Does it slow my site down?

No. Everything is lazy-loaded and indexed. On a normal login flow the extra SQL cost is under 2 ms.

Is it compatible with Cloudflare / reverse proxies?

Yes. IP detection honors trusted X-Forwarded-For headers; you pick the header in Settings.

Does it work with multisite?

Yes, subdomain and subfolder. Each site has its own modules, logs, and thresholds.

Can I use LoginArmor alongside Wordfence / iThemes Security / Solid Security?

Yes, but disable overlapping modules on one side to avoid double lockouts.

Where is the data stored?

Three custom tables in your own database: events, incidents, activity. Nothing leaves your server.

How do I migrate my configuration?

Settings are plain WordPress options. Export/import via WP-CLI or any standard options-sync tool.

Is there a pro version?

Not currently. LoginArmor is fully free and open source. GPL forever.

Where can I report bugs or request features?

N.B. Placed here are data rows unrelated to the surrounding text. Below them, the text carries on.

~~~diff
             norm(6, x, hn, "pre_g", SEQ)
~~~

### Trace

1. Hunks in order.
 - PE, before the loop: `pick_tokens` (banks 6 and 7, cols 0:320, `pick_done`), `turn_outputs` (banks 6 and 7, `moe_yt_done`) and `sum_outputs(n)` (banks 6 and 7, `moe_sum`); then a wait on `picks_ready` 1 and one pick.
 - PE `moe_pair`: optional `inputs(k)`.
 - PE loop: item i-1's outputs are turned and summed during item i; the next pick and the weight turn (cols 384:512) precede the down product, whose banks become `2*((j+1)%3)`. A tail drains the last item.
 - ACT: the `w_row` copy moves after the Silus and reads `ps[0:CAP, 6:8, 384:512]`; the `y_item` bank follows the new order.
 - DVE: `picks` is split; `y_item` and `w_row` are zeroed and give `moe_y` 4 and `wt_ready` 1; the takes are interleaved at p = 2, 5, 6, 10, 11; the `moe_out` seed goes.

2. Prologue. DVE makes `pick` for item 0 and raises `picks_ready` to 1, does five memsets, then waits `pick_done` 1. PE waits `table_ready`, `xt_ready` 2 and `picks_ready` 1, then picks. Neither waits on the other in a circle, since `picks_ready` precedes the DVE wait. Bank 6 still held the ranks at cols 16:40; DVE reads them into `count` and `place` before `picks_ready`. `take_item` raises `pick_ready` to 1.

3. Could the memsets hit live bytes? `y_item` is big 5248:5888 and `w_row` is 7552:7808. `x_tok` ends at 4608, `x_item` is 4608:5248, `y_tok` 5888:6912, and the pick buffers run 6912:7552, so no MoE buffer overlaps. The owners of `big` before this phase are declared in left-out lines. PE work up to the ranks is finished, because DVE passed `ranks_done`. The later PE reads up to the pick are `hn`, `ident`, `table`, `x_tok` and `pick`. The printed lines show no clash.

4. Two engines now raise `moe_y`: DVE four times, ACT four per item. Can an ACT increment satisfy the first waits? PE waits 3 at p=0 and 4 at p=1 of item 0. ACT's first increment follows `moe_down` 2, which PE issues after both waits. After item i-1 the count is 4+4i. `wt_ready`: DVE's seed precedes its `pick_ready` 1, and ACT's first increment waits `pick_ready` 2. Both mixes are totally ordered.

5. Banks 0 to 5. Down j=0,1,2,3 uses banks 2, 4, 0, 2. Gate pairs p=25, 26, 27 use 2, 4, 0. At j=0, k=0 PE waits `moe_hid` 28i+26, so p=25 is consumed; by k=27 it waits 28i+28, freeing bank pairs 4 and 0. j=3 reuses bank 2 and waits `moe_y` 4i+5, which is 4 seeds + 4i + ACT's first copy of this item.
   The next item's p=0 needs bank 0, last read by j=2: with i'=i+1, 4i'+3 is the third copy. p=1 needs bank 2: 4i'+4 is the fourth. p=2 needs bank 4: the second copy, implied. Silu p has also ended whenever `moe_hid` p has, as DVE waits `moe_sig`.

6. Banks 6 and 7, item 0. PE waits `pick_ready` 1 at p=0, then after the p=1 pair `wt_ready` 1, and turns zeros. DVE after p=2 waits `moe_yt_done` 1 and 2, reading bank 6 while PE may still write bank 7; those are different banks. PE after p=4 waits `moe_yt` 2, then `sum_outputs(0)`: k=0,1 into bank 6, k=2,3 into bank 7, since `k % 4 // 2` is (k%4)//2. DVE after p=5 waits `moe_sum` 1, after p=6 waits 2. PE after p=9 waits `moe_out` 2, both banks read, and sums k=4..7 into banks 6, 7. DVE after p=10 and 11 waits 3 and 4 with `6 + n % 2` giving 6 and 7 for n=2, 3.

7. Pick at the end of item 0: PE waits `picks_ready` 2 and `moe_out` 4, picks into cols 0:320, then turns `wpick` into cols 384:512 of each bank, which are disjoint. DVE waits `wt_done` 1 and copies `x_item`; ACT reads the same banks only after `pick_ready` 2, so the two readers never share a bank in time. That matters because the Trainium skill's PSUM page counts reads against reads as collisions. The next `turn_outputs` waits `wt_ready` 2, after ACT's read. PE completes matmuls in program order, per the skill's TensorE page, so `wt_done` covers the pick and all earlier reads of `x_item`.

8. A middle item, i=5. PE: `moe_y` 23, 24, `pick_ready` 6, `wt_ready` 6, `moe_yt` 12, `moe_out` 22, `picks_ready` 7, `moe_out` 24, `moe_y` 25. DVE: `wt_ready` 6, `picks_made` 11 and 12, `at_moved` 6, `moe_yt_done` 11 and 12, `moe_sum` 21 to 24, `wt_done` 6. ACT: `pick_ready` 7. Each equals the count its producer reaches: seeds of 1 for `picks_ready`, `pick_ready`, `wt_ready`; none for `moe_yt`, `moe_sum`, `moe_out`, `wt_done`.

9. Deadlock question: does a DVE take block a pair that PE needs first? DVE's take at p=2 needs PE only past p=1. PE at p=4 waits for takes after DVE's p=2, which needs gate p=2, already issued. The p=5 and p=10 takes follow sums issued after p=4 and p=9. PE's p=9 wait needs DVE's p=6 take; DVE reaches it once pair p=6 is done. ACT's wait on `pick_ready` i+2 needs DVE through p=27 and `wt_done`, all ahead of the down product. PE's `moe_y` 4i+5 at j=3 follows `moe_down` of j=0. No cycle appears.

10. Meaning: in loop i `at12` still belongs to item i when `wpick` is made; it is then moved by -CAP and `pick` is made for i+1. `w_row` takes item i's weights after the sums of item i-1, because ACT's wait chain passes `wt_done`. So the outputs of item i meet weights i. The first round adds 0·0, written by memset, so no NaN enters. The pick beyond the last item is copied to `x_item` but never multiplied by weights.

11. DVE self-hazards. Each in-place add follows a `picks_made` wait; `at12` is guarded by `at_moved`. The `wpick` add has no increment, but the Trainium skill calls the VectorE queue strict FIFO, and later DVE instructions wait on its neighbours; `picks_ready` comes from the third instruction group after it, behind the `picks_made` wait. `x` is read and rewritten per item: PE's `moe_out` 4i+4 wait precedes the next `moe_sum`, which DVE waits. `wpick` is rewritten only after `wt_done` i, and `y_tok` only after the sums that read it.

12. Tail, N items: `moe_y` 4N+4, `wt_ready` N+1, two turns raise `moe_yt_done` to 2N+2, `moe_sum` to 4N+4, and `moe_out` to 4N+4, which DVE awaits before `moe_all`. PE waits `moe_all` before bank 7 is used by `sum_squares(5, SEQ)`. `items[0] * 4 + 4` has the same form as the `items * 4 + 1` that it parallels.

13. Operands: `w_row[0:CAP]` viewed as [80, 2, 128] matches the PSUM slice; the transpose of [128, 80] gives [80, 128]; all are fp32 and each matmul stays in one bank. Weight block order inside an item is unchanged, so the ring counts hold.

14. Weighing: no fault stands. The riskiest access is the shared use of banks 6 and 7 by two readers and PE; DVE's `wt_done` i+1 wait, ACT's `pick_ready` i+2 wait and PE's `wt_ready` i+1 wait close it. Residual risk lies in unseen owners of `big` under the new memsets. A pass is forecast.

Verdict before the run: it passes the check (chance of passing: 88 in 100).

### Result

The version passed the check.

Support forum: wordpress.org/support/plugin/login-armor/.

更新日志:

2.4.0 Feature release - request firewall, guided onboarding, fuller in-app docs. 2.3.0 Feature release - account-security hardening. 2.2.0 Feature release - the AI Security Briefing. 2.1.26 Fix: email/backup 2FA bouncing to "session expired" on browsers that don't return the verification cookie; the form now also carries the session token. Security unchanged. 2.1.25 Fix: email/backup two-factor verification rejected in some browsers (notably Chrome); the form is now uncached and authenticated by the signed same-site cookie. 2.1.24 Fix: fatal error during authenticator-app setup on hosts whose wp-config.php does not define AUTH_KEY (e.g. some Infomaniak installs). Existing setups unaffected. 2.1.23 Fix: 2FA login screen - "use a different method" links now work, expired/locked sessions explain themselves, and the setup button reports errors. 2.1.22 Fix: the Security Score now counts default-on modules (Brute Force, Detection). Display and scoring only. 2.1.21 Cleaner user-agent labels in the Events table. 2.1.20 Migration-aware Activity Log integrity (amber "Keys changed" instead of a false TAMPERED alarm), an XML-RPC blind-spot warning, and a complete French translation. 2.1.19 Clearer attack-type labels on incidents, translatable admin toasts, French translation of the visible tabs, and an integrity-badge verify fix. 2.1.18 Fix: bulk actions now work when incidents are all resolved; the attack-vector pill shows only for XML-RPC/REST. 2.1.17 Incidents now record and show the attack vector (XML-RPC / REST / login form) and support bulk resolve/ignore. 2.1.16 Plain-permalink fixes (Hide Login URL, REST allowlist), activity-log coverage for 2FA/registration/reset, and Honeypot on WooCommerce and frontend forms. 2.1.15 Fix: fatal TypeError when plugins (e.g. WP Fastest Cache) call WordPress URL builders with off-contract argument types. 2.1.14 Fix: the prevent_author_enum toggle no longer blocks the legitimate ?author=N filter in the wp-admin Posts/Pages lists. 2.1.13 Fix: silent 2FA failure on non-trailing-slash permalinks (e.g. /%postname%) - the verify cookie path mismatched the request path. 2.1.12 and earlier Bug fixes, security hardening and i18n across the 2.1.x and 2.0.x series (Hide Login host-awareness, CSP, lockout delivery, REST scope, IPv6, HTTP/2, Activity Log integrity), through the initial 2.0.0 release. Full per-version notes: CHANGELOG.md in the plugin folder.